Cursor has changed substantially. Per-project Memories shipped June 2025. Automations launched March 2026 — time-based, event-based, Slack-triggered background agents. v3.0 (April 2026) went agent-first. It's now valued at $29.3B. Cursor is excellent at what it does. But its agents run on cloud VMs with no data sovereignty. Hermes runs on your server, accumulates context across all your projects (not per-project), works with any model family, and is reachable from every surface you use — not just the editor.

Hermes vs. Claude.ai / ChatGPT

Both are capable and no longer just chat tools. Claude Cowork added scheduling (Feb 2026) and 50+ connectors including Slack. ChatGPT has Agent Mode (July 2025), Scheduled Tasks, a computer-using agent, and 50+ connectors. The fundamental issue isn't features — it's where execution lives. Neither is self-hosted. Memory, sessions, and scheduled tasks run on their servers. For workflows requiring data sovereignty, server-resident execution, or provider flexibility, that's a hard constraint with no workaround.

Get started in 60 seconds

Works on Linux, macOS, WSL2, and Android (Termux).
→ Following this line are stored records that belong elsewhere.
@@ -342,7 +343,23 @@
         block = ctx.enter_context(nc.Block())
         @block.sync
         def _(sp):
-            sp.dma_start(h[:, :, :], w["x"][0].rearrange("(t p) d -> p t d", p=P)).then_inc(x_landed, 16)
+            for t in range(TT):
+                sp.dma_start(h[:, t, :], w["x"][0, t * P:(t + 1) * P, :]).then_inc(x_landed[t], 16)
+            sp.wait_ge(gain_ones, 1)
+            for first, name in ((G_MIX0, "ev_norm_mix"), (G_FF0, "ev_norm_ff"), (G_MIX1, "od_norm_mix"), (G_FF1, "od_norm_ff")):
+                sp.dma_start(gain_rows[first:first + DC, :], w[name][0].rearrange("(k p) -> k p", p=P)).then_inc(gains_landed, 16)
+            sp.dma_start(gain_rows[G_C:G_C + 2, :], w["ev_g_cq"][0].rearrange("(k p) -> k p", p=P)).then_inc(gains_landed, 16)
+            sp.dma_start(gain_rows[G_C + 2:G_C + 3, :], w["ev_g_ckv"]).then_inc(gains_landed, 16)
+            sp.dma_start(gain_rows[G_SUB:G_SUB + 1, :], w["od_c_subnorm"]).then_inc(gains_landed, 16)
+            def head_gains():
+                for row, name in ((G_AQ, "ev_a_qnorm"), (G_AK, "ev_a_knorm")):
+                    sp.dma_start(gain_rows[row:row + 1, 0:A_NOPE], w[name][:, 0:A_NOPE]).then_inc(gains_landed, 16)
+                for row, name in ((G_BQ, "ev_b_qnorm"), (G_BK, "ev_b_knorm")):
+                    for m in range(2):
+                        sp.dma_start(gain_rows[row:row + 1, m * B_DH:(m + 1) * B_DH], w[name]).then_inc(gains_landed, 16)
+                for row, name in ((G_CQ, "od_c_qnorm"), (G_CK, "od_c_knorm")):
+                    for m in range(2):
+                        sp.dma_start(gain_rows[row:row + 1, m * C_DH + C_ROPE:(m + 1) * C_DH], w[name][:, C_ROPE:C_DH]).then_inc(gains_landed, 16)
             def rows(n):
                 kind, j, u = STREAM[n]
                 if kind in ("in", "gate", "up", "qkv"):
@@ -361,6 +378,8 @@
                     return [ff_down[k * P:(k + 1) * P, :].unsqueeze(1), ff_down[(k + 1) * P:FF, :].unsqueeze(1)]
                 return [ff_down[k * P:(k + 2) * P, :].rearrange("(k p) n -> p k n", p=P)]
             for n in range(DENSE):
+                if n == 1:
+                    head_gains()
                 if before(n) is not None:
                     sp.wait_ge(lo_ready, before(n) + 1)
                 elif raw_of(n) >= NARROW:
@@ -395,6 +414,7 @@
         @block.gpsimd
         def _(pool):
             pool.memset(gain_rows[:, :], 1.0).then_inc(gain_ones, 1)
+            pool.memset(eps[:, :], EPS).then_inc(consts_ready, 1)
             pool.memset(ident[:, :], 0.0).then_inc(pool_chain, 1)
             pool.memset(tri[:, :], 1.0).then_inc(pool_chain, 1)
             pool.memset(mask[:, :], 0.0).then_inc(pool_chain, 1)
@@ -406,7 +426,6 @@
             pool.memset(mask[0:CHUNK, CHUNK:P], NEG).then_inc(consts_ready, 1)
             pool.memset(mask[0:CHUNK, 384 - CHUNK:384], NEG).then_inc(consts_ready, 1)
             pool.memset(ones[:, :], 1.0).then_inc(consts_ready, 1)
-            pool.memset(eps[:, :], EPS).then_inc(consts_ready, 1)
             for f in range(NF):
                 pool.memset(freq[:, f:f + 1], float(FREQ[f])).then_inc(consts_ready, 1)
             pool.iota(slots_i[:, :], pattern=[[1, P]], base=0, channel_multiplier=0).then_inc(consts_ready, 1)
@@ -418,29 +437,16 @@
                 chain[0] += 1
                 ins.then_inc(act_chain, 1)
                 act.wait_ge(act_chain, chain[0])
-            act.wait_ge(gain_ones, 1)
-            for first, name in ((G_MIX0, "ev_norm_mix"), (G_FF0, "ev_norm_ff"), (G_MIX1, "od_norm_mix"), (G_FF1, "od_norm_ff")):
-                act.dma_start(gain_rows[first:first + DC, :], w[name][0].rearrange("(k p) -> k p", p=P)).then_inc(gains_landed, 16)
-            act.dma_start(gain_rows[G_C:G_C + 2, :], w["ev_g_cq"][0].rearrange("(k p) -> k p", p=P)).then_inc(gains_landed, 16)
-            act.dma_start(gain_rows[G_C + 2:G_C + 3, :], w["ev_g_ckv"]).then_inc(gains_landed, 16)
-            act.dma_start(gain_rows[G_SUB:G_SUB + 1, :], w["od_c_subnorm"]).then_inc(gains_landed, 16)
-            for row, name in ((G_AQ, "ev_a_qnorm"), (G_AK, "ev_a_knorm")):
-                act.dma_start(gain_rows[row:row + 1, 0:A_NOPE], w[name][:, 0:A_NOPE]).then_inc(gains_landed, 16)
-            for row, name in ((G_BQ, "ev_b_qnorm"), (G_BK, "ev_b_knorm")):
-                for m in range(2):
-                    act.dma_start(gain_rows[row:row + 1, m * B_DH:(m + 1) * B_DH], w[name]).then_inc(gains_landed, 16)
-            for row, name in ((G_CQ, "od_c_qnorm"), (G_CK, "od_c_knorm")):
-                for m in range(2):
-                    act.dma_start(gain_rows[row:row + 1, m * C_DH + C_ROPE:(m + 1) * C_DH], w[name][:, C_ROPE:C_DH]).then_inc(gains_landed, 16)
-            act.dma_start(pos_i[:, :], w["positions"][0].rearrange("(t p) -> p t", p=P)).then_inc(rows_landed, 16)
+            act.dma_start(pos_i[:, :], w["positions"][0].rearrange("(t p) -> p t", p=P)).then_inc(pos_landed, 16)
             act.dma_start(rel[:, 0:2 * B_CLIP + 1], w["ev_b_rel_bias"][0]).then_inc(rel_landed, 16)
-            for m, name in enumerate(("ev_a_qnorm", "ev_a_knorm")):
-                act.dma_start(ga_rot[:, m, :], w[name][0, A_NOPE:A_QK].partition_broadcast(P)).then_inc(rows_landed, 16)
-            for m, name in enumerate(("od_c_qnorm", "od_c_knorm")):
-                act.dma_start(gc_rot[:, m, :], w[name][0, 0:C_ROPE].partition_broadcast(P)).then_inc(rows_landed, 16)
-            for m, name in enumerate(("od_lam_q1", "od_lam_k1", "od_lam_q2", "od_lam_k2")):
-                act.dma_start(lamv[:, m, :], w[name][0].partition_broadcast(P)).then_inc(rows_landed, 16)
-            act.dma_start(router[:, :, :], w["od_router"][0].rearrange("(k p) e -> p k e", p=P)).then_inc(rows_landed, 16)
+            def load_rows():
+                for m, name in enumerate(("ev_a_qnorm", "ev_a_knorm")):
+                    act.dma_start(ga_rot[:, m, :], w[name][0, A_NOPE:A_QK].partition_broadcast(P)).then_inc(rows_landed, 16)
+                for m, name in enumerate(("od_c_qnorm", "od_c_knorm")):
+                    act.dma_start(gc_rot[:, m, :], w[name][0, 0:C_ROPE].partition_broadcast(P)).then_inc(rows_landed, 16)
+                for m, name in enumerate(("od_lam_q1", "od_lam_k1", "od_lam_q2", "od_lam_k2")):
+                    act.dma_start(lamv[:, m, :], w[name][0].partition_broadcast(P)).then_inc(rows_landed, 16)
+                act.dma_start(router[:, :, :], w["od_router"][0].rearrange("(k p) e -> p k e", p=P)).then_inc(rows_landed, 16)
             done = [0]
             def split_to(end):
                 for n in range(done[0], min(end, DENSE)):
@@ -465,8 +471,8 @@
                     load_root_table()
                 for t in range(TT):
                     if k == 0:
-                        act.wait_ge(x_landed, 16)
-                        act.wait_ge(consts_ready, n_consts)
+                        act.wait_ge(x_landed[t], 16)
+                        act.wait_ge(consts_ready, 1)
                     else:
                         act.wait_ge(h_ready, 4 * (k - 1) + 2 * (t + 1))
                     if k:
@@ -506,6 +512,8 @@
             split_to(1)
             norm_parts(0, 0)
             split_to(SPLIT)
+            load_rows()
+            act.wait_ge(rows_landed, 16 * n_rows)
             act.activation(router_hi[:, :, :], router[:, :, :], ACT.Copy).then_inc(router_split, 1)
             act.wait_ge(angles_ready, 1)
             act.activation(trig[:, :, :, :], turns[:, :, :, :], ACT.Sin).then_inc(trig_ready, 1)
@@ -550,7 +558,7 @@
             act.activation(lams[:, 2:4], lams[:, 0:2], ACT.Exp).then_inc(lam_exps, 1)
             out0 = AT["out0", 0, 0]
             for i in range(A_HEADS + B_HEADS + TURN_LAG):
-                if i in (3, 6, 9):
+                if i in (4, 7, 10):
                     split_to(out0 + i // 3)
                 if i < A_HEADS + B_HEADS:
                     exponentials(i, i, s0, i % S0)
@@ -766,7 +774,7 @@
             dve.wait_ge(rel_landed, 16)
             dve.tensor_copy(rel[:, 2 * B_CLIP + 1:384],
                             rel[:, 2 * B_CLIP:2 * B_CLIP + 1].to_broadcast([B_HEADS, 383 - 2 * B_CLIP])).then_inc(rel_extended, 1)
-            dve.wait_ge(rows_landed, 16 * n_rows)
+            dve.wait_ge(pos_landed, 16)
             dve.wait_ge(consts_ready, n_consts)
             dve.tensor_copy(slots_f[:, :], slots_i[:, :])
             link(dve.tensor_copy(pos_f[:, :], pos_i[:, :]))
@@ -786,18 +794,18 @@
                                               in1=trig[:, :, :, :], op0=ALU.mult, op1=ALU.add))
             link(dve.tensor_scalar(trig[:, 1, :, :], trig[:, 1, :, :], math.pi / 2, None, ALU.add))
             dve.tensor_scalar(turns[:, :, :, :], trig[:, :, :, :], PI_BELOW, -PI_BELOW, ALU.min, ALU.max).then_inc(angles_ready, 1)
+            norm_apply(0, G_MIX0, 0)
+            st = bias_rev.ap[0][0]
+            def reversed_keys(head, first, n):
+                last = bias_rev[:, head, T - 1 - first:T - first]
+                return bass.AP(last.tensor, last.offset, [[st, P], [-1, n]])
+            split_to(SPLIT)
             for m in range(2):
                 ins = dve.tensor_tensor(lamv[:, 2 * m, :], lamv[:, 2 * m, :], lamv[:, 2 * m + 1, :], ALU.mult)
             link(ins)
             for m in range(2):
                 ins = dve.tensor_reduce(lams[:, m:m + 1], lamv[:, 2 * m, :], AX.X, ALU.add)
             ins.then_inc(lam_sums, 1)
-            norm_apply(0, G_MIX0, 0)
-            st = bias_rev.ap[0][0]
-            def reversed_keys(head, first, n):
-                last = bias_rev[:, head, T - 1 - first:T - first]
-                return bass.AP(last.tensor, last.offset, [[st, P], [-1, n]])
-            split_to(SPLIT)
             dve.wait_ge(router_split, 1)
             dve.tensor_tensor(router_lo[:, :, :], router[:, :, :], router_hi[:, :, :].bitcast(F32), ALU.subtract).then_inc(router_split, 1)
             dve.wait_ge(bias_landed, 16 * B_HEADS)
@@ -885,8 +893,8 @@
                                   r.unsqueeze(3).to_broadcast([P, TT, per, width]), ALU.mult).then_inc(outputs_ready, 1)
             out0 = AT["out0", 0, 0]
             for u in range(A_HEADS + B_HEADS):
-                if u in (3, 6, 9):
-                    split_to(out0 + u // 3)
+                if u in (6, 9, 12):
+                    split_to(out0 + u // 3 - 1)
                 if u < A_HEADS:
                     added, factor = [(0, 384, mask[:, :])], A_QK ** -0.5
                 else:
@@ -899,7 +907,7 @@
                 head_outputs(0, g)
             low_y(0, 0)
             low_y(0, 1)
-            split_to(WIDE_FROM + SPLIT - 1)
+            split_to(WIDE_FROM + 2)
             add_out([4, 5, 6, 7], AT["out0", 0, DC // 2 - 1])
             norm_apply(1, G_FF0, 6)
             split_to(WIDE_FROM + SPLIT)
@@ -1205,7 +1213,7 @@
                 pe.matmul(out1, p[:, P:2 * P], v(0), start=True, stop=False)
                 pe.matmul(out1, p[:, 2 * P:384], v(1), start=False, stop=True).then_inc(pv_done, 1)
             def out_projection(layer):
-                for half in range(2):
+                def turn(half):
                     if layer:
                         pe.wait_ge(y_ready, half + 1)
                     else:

On Windows, use WSL2 first.

bash — one-liner install
curl -fsSL https://raw.githubusercontent.com/NousResearch/hermes-agent/main/scripts/install.sh | bash
bash — first run
source ~/.bashrc      # reload shell
hermes model          # choose your LLM provider
hermes                # start chatting
bash — key commands
hermes model          # choose LLM provider and model
hermes tools          # configure enabled tools
hermes gateway setup  # set up messaging platforms
hermes doctor         # diagnose any issues
Full installation guide →

Supported LLM providers

Nous Portal OAuth
OpenAI / Codex Device code auth
Anthropic API key / auth
OpenRouter 200+ models API key
GitHub Copilot OAuth or token
DeepSeek API key
Groq API key
Hugging Face 20+ models API key
Ollama / local Local
Custom endpoint Any OpenAI-compatible URL Custom
Run hermes model to browse and authenticate interactively

What Hermes is not

Worth saying clearly. These are real trade-offs, not caveats.

✏️
Not the best in-editor autocomplete. For tight editor integration and line-by-line completions, use Cursor or Windsurf. That's not what Hermes is optimizing for.
🔧
Not zero-setup. You're running a server process. There's initial configuration for providers, messaging platforms, and tools. That's the trade-off for having something you own.
🤖
Doesn't make weaker models magical. The infrastructure is only as good as the model you connect. A weak model with great memory is still a weak model.
⚠️
Needs guardrails for high-stakes automations. Autonomous scheduling with broad tool access is powerful. Review what you're scheduling. The security model helps, but judgment matters.
Not the lowest-friction one-shot tool. For a quick answer you'll never revisit, claude.ai or ChatGPT is faster to reach. Hermes earns its setup cost over time, not in the first session.